*** Begin section ***

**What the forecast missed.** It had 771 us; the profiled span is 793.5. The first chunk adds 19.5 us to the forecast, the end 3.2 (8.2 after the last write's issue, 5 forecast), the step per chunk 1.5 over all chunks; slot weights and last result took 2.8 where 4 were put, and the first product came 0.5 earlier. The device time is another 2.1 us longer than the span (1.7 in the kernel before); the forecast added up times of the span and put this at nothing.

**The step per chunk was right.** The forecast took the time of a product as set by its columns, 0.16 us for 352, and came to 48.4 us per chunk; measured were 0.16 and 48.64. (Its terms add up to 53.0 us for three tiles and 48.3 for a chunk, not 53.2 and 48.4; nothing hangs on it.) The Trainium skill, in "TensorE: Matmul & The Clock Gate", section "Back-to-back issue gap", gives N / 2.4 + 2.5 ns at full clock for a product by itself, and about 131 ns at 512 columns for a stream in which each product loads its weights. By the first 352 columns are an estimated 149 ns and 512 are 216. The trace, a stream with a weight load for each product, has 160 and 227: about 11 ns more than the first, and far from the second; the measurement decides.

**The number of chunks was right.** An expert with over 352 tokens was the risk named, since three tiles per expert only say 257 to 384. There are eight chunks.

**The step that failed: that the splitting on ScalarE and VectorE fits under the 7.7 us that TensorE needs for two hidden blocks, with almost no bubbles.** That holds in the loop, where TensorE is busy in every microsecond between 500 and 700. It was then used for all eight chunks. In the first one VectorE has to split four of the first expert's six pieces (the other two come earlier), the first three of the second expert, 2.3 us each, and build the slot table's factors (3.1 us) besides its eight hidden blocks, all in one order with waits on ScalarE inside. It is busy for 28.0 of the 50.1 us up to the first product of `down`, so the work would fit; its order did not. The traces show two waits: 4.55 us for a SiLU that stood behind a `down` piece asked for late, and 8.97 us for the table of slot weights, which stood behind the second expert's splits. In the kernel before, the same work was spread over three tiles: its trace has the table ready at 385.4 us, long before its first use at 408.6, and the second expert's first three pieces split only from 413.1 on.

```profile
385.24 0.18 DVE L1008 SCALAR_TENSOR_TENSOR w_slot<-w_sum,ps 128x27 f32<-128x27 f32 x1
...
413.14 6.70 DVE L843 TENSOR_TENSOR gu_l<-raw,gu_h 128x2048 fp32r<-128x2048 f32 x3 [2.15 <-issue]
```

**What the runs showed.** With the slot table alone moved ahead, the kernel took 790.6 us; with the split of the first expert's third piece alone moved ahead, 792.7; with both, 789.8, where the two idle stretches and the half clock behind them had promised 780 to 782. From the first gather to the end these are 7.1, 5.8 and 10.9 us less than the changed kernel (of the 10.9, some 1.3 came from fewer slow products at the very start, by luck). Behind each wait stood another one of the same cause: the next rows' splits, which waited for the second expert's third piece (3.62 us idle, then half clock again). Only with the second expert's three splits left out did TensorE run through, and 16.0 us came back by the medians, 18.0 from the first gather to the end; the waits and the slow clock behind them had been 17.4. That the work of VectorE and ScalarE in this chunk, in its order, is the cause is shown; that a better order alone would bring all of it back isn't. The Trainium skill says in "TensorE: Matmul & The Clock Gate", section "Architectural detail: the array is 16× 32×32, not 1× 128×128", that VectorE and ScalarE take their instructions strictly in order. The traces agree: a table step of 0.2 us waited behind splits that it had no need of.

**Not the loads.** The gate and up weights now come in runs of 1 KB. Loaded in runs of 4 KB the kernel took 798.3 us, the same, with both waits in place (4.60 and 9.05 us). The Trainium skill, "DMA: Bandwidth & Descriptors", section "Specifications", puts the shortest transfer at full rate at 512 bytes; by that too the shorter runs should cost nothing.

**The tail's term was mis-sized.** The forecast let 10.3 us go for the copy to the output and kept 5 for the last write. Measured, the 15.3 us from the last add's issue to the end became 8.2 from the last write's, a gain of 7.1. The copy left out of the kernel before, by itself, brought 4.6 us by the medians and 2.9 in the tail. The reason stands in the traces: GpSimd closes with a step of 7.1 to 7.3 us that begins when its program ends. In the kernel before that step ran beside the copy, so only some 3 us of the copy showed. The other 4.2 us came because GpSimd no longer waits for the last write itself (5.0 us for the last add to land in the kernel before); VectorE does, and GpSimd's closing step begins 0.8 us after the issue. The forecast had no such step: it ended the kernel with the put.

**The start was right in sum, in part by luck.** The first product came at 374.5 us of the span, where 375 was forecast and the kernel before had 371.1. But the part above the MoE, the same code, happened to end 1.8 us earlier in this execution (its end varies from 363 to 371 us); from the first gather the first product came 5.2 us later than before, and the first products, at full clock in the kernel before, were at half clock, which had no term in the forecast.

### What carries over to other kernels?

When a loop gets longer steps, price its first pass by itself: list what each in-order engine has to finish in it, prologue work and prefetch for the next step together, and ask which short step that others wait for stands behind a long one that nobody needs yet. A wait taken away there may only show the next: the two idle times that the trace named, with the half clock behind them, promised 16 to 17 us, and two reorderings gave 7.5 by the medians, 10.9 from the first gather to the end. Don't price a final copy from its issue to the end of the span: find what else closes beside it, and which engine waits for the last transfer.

*** End section ***

▶ Exercise:
Copy out each line of the records where the string "over" appears.

▶ Answer to the problem:
**What the forecast missed.** It had 771 us; the profiled span is 793.5. The first chunk adds 19.5 us to the forecast, the end 3.2 (8.2 after the last write's issue, 5 forecast), the step per chunk 1.5 over all chunks; slot weights and last result took 2.8 where 4 were put, and the first product came 0.5 earlier. The device time is another 2.1 us longer than the span (1.7 in the kernel before); the forecast added up times of the span and put this at nothing.
**The number of chunks was right.** An expert with over 352 tokens was the risk named, since three tiles per expert only say 257 to 384. There are eight chunks.
**The step that failed: that the splitting on ScalarE and VectorE fits under the 7.7 us that TensorE needs for two hidden blocks, with almost no bubbles.** That holds in the loop, where TensorE is busy in every microsecond between 500 and 700. It was then used for all eight chunks. In the first one VectorE has to split four of the first expert's six pieces (the other two come earlier), the first three of the second expert, 2.3 us each, and build the slot table's factors (3.1 us) besides its eight hidden blocks, all in one order with waits on ScalarE inside. It is busy for 28.0 of the 50.1 us up to the first product of `down`, so the work would fit; its order did not. The traces show two waits: 4.55 us for a SiLU that stood behind a `down` piece asked for late, and 8.97 us for the table of slot weights, which stood behind the second expert's splits. In the kernel before, the same work was spread over three tiles: its trace has the table ready at 385.4 us, long before its first use at 408.6, and the second expert's first three pieces split only from 413.1 on.
### What carries over to other kernels?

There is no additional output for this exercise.